As the world grapples with the effects of the COVID-19 pandemic and African countries such as Nigeria announce their country-specific responses to the outbreak Nielsen has found that global consumers are adapting their purchase behaviour to cope with this rapidly evolving situation.
This insight stems from the identification of six key consumer behaviour threshold levels that tie directly to concerns around the novel coronavirus (COVID-19) outbreak.
These thresholds offer signals of spending patterns, particularly for emergency pantry items and health supplies with these patterns being mirrored across multiple markets.
Nielsen’s Global Intelligence leader Scott McKenzie says the spending patterns identified across the various thresholds will be critical to understand as stores work to maintain supply levels of in-demand items.
“As patterns begin to emerge in response to news events of this nature, it will be imperative for companies to learn from these scenarios so they can sustain growth even in times where COVID-19 is deeply impacting people’s lives.
These patterns will help provide leading and trailing indicators to those trying to understand how people will respond as developments continue to play out at different times in different countries,” says McKenzie.
Key purchase indicators
When reviewed across impacted countries these patterns (though still evolving), provide a set of leading indicators for packaged goods manufacturers and retailers faced with supply issues as they race to meet record levels of demand and changing purchase habits.
Nielsen has therefore developed six threshold levels, based on these indicators across markets which are detailed below. Each one correlates with different levels of consumption, but there are some common timing elements, which are primarily driven by news cycles.
Threshold Levels 1-4 show predictable signs of spending from consumers. In other words, depending on what stage any particular country is in, there are signs that spending occurs in a common way that may make it possible to predict what might happen next at a country level.
Overall, the world is largely past the first two stages of proactive health-minded buying that drove only minor changes to sales patterns.
As news reports detailed the continued and quick spread of the virus around the world, consumers in many countries jumped to threshold level 3: pantry preparations – where countries such as Nigeria currently are.
By this stage, consumers begin developing stockpiles of food and emergency supplies.

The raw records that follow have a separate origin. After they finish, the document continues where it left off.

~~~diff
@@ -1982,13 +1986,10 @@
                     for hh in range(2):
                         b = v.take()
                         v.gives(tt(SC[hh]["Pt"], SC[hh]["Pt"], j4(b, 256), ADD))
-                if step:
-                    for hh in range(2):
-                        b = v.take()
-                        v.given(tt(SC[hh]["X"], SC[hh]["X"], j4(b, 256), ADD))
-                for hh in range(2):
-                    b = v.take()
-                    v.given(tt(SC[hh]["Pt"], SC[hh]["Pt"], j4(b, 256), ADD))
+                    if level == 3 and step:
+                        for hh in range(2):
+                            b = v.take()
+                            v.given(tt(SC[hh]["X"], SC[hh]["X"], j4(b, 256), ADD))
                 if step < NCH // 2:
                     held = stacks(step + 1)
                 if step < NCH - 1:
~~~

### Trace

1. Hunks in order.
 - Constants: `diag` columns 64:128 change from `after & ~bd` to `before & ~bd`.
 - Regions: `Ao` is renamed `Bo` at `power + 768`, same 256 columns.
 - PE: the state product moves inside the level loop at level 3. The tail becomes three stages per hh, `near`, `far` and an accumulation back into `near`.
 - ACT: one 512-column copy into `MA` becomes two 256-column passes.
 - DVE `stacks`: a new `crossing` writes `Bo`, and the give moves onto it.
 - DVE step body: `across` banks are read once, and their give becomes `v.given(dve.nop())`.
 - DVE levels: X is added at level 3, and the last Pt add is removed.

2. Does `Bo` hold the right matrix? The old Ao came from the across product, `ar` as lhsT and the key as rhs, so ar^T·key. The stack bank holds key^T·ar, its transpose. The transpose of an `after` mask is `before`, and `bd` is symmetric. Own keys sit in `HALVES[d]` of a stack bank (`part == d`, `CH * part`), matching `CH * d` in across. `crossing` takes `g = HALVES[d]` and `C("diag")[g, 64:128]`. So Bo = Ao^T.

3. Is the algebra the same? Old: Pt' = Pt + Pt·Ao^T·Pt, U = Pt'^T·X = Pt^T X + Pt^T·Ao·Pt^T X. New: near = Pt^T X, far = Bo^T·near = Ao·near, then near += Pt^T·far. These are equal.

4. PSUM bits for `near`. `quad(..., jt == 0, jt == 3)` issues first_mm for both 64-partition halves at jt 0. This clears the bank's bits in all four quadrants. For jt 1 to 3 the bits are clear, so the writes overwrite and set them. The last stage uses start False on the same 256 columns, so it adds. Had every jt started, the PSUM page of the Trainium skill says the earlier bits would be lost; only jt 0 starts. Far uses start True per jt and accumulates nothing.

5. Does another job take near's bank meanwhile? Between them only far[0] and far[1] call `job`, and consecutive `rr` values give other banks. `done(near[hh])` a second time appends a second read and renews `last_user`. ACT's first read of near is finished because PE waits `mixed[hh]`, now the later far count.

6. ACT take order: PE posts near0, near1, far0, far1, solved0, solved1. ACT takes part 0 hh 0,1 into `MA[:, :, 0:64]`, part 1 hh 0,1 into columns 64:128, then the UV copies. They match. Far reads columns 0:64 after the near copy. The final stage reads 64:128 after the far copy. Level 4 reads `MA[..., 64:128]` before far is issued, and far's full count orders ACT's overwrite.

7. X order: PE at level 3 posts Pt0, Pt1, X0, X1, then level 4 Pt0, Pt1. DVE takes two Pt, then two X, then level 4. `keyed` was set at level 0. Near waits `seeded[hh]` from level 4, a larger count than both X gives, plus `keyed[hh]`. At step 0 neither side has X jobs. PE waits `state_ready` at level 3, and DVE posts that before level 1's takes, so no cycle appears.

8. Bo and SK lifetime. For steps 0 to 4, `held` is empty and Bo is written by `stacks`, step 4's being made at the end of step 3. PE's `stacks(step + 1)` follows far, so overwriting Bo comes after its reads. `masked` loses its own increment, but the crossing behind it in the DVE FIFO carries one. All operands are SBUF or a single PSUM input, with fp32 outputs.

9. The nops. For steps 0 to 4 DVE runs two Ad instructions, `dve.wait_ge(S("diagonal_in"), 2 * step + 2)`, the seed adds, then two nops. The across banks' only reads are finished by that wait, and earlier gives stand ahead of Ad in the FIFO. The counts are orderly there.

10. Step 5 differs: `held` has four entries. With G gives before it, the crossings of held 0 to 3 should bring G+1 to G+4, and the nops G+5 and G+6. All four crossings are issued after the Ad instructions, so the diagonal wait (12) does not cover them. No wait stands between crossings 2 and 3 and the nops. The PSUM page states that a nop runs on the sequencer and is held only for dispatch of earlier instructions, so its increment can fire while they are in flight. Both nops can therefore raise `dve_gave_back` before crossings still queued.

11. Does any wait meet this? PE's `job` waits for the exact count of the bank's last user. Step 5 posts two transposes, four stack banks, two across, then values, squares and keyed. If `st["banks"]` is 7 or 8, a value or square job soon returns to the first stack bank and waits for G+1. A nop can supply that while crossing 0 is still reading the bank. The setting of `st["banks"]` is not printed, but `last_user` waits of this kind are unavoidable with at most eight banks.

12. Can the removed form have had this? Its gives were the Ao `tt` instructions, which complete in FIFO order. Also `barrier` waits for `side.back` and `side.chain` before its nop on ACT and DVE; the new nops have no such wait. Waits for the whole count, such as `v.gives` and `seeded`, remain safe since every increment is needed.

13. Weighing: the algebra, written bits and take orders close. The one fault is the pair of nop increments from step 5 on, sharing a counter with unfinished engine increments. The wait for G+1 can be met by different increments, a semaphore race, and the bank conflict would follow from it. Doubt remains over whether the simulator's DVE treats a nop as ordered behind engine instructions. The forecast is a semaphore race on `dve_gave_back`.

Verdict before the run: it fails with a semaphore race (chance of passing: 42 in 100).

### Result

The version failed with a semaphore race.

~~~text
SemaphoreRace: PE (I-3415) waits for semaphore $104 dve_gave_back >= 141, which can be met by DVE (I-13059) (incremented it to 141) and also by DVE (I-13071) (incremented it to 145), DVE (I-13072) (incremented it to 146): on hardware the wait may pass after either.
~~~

These spending spikes lessen in the weeks after panic buying but spiked on subsequent news events or developments.
In many countries, localized COVID-19 news developments have ignited consumer demand to the “pantry preparation” threshold.

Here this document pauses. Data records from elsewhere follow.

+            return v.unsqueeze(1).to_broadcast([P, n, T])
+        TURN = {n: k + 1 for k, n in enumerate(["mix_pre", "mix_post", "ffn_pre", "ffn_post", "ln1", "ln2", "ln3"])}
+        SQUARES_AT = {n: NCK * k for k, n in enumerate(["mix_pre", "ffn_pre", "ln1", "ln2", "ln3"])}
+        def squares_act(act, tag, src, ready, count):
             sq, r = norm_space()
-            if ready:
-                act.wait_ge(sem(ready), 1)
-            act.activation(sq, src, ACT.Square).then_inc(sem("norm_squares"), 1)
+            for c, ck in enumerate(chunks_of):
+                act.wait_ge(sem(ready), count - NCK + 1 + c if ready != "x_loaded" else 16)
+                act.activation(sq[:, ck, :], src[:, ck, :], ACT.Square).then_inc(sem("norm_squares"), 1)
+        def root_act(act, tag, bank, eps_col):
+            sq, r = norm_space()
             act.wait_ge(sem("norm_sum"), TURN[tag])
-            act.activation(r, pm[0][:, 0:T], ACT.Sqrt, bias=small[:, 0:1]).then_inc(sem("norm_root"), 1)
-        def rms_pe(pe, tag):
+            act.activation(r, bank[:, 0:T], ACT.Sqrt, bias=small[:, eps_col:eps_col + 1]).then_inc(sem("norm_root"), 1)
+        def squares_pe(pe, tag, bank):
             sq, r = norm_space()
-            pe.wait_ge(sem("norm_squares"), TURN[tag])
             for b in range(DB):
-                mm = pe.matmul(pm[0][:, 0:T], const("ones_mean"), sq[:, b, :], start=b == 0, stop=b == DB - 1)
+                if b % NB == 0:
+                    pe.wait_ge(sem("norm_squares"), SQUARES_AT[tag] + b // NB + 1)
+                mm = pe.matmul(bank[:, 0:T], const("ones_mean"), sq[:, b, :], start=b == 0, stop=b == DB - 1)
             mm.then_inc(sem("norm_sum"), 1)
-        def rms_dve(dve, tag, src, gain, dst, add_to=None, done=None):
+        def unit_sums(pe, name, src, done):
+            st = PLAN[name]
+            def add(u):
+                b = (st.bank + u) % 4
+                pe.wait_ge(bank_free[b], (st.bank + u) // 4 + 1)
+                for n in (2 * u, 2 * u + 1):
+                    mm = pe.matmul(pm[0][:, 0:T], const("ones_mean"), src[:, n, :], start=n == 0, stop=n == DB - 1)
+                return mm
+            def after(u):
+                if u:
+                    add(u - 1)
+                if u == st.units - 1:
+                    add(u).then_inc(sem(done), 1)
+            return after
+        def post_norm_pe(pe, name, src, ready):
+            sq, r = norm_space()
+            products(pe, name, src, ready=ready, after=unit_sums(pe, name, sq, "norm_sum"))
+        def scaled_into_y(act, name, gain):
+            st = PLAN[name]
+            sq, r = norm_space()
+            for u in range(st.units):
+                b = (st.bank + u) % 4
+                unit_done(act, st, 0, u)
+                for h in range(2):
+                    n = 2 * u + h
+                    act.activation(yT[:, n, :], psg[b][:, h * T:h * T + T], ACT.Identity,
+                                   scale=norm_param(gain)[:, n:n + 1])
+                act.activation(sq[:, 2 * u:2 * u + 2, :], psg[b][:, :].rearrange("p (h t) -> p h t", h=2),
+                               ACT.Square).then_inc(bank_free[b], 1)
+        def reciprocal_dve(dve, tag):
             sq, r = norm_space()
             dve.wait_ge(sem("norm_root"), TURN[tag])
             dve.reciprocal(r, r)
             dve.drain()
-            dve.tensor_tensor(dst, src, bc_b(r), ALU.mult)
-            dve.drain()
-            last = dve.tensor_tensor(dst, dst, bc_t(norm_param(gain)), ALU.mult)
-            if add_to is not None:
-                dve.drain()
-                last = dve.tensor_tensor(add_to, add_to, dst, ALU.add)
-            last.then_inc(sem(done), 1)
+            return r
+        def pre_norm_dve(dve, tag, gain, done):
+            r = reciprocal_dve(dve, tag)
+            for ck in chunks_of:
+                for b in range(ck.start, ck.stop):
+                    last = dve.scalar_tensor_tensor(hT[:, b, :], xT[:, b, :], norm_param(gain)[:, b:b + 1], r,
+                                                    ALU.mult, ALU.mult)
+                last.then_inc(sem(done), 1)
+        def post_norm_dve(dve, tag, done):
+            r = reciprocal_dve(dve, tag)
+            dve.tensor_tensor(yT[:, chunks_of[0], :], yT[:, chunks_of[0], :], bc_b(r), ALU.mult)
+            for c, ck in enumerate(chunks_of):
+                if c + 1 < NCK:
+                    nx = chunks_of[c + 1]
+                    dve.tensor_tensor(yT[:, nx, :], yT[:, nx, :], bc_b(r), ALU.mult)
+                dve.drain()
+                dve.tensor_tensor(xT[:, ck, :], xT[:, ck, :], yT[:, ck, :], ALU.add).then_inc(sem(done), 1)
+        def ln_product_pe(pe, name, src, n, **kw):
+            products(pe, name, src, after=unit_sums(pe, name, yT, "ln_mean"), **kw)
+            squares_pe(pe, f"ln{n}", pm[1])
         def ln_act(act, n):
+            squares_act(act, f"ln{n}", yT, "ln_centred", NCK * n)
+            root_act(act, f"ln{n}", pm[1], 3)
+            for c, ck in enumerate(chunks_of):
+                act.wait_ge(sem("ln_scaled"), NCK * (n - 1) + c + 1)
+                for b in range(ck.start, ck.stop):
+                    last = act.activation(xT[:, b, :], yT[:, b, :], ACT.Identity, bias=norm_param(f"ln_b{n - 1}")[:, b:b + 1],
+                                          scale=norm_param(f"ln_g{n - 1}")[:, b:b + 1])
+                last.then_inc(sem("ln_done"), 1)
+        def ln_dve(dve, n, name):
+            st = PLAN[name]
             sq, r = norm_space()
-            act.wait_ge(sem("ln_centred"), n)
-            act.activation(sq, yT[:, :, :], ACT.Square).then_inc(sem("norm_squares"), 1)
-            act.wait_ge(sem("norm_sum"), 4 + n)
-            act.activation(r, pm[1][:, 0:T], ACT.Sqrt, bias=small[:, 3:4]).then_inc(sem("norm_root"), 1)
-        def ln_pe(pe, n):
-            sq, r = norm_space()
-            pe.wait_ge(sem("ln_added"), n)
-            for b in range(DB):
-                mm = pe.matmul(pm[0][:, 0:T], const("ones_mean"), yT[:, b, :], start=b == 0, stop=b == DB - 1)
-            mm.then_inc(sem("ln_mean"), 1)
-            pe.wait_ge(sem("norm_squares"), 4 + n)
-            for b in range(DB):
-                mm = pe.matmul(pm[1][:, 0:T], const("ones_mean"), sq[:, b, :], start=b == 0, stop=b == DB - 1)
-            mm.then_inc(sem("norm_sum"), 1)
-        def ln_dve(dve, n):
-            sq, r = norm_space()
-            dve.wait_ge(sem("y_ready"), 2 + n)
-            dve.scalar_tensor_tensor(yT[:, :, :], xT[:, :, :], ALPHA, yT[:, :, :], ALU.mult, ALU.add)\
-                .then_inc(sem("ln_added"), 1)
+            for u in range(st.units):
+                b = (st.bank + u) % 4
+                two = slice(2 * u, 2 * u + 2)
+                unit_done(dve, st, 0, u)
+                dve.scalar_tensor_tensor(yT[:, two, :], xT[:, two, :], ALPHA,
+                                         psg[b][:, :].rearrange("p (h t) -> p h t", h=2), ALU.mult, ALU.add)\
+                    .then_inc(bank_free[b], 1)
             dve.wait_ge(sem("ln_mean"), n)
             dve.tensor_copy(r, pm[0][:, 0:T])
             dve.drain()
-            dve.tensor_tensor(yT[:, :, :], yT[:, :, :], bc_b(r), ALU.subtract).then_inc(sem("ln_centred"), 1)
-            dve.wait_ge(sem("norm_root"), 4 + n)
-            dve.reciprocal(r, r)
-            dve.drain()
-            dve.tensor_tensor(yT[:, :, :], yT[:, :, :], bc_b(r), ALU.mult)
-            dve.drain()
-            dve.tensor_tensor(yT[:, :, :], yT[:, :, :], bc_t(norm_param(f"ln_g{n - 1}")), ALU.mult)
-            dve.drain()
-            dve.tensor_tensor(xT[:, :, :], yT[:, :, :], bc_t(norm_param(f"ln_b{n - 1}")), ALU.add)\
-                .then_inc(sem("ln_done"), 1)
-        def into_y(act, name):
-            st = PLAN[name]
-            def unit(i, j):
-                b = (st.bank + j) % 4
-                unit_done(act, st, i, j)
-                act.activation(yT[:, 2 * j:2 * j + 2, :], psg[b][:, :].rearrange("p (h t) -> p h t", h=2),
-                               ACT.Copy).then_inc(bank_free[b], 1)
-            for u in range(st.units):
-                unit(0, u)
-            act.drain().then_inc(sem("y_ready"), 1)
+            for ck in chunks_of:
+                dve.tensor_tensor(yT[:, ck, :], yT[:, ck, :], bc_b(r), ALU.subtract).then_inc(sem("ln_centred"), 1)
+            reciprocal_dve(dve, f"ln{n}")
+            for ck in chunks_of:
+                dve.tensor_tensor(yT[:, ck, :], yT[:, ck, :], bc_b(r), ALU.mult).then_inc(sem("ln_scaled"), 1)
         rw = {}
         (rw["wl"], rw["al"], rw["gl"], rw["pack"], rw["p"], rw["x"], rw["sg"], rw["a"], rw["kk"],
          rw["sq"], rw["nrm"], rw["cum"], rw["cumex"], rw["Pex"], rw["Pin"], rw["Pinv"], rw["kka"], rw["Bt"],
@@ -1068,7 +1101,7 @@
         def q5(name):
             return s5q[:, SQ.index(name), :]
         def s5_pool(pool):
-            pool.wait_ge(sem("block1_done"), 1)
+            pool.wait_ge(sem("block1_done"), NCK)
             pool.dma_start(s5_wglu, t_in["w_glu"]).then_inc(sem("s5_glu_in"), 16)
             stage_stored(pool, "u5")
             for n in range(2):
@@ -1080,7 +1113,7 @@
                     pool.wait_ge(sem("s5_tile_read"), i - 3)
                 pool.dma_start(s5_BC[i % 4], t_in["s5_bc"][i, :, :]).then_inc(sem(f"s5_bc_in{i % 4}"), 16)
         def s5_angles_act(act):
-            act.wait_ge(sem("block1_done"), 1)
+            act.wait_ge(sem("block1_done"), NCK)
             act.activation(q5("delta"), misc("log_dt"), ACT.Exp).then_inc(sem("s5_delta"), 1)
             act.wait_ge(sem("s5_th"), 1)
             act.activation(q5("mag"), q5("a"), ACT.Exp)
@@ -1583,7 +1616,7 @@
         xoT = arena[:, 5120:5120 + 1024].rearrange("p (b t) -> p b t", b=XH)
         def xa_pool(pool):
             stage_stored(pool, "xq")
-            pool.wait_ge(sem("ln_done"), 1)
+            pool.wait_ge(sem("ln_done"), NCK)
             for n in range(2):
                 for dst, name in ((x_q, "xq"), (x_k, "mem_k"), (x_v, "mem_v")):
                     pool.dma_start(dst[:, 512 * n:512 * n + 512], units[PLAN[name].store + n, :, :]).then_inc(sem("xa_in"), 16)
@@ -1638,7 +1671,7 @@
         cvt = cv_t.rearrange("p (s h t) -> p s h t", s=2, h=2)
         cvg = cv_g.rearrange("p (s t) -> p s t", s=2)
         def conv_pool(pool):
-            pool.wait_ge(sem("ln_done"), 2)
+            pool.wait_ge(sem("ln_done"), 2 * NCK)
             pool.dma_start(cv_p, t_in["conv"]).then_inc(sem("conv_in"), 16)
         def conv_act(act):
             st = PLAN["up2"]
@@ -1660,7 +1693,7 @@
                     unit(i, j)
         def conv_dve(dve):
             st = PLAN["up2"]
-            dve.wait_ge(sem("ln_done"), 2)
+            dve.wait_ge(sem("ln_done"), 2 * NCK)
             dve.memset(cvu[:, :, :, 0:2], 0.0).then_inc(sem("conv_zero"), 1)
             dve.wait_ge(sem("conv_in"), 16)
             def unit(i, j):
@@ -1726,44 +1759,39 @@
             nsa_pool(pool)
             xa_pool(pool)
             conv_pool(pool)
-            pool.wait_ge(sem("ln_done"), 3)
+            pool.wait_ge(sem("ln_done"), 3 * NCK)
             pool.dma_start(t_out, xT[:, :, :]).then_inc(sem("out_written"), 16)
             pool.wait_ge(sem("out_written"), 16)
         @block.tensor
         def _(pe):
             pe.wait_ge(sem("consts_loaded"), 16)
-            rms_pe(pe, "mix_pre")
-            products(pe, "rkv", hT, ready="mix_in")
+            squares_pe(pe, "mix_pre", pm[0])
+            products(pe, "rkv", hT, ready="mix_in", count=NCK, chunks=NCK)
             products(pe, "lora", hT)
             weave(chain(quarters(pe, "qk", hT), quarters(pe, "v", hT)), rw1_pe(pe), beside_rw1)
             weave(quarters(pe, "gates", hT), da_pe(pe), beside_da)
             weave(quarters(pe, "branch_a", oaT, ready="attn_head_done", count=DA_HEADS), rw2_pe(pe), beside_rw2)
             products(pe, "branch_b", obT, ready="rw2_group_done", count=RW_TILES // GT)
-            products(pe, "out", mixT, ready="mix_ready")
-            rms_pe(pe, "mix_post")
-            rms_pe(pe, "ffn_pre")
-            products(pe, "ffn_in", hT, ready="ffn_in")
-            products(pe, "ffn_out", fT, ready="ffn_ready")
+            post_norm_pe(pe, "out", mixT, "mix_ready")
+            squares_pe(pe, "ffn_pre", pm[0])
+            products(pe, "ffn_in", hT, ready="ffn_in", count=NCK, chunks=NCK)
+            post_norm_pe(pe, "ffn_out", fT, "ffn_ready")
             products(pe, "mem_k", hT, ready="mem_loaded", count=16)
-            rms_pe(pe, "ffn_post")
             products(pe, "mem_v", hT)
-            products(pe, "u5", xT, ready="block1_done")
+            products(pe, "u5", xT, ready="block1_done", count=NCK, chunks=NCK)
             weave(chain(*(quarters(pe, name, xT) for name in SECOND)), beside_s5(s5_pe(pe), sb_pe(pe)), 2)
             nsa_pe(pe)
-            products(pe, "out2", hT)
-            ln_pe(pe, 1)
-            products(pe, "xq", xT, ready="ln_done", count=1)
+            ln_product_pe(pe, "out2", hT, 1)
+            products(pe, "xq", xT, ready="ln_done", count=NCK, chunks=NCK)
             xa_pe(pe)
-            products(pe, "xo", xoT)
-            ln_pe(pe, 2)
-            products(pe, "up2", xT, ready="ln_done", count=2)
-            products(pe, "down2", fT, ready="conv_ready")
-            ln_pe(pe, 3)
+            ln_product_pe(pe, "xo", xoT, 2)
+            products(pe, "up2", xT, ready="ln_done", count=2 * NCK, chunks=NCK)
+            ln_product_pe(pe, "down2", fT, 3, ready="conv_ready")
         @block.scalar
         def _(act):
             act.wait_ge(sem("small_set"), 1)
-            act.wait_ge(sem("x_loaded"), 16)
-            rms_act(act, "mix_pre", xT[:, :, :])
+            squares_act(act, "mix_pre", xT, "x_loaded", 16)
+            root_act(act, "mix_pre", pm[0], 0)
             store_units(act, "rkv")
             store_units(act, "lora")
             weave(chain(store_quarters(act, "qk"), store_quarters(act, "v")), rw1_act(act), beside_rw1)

Reports of local transmission (and even deaths from COVID-19 in some markets) and government enforced containment measures drive consumer interest toward necessities one might need at home in times of ongoing crisis. Some of the more affected markets, such as Italy and South Korea, are, however, well past the mid thresholds of “pantry preparations” and even “quarantined living prep” moving onto the more advanced consumer thresholds of “restricted living”.

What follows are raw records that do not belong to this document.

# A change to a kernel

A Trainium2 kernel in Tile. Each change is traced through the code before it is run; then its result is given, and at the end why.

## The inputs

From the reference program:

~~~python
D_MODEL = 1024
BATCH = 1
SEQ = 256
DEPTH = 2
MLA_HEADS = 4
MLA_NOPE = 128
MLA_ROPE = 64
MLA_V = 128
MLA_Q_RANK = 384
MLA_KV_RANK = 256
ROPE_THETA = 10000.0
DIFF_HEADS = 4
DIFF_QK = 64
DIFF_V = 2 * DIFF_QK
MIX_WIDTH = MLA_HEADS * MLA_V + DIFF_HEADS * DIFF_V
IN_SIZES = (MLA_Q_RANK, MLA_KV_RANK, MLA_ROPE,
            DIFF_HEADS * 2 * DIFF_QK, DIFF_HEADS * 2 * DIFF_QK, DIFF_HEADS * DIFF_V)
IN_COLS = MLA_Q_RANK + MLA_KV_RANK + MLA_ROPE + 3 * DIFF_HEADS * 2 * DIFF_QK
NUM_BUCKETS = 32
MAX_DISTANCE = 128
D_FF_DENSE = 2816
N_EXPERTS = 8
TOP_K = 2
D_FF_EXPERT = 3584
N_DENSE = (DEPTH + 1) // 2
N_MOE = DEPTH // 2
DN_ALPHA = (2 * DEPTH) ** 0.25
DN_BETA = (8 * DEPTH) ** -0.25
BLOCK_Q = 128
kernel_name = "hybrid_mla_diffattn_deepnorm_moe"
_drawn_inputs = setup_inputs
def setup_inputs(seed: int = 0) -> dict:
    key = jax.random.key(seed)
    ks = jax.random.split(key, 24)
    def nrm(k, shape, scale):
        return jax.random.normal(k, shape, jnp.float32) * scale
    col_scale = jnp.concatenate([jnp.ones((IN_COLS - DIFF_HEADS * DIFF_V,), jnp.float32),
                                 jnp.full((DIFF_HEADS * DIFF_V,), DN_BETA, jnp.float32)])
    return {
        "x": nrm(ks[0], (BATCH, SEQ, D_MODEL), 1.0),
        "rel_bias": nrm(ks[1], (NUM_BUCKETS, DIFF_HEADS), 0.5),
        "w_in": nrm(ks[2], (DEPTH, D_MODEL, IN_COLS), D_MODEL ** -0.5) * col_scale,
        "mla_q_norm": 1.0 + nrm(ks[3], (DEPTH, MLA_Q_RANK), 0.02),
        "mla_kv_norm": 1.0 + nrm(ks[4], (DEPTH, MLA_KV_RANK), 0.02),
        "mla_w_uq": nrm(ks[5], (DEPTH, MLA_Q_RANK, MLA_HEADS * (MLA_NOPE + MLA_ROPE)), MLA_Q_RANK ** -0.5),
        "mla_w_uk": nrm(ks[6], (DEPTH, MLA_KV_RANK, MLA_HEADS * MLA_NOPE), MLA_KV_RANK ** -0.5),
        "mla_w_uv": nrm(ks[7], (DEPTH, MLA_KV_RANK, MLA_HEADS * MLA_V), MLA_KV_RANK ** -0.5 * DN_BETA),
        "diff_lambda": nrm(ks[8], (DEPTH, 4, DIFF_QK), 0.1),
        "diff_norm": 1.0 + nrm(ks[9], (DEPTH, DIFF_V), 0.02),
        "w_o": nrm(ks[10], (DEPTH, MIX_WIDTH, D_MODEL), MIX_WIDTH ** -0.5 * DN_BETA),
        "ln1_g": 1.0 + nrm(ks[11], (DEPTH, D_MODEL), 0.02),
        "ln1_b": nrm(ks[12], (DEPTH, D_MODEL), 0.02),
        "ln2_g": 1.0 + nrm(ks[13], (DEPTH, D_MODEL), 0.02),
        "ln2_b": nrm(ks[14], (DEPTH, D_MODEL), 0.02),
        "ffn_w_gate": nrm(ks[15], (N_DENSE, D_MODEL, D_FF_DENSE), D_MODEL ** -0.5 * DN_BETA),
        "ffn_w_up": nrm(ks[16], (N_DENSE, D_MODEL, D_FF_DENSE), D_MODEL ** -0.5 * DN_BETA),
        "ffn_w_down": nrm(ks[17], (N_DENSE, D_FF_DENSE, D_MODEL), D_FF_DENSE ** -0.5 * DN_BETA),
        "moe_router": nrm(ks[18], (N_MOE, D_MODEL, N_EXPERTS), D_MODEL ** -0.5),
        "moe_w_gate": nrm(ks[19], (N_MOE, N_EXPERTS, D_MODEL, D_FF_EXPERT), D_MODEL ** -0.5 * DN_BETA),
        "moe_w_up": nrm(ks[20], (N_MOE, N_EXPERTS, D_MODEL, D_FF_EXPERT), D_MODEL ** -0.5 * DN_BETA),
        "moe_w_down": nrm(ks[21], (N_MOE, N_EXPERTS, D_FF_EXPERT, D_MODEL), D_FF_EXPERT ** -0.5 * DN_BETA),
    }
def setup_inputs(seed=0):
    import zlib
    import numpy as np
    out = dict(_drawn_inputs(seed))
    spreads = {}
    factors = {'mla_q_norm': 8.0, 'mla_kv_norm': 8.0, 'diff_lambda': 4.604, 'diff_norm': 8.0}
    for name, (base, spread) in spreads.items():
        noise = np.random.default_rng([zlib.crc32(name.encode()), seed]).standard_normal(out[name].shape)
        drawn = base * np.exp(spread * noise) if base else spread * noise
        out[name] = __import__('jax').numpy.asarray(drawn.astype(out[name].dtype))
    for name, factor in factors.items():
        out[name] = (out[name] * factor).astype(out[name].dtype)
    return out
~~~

Looking ahead, learning from the purchase habits that were adopted in countries where consumers have progressed through the threshold levels, may help supply chain management in the countries entering the earlier threshold stages, particularly as governments enact more aggressive protocols as they learn more about the virus and its spread.
These public efforts also appear to shorten the time it takes for some countries to move through each threshold. As it stands, China is the only country with large levels of its population impacted to reach level 6 and begin returning to normal ways of living.
After extended periods of isolation, many Chinese workers have returned to offices and factories, with the exception of areas hardest hit, such as Hubei province.
Changed shopping behaviour.
In the coming days, Nielsen will gain further visibility into how consumers behave during threshold levels 5 and 6. For example, Italy’s decision to lock down the country in a bid to stem a rising number of cases, for example, will be a key case study of how consumers react through the ‘quarantine living preparations’ and ‘restricted living’ thresholds.
McKenzie comments; “Similar to experiences in China, we anticipate difficulties in online order fulfilment and supply chain constraints affecting those both inside and outside Italy, as consumers contend with extended periods of isolation and lack of normal access to shops.
“The outbreak has already caused an array of changes in shopping behaviour and we’re focused on understanding the ones that will come next, how long they’ll last—and whether any will stay with us after the outbreak is behind us,” he adds.
As this global health crisis continues to evolve, Nielsen will provide ongoing updates on the impact COVID-19 is having on consumer purchasing.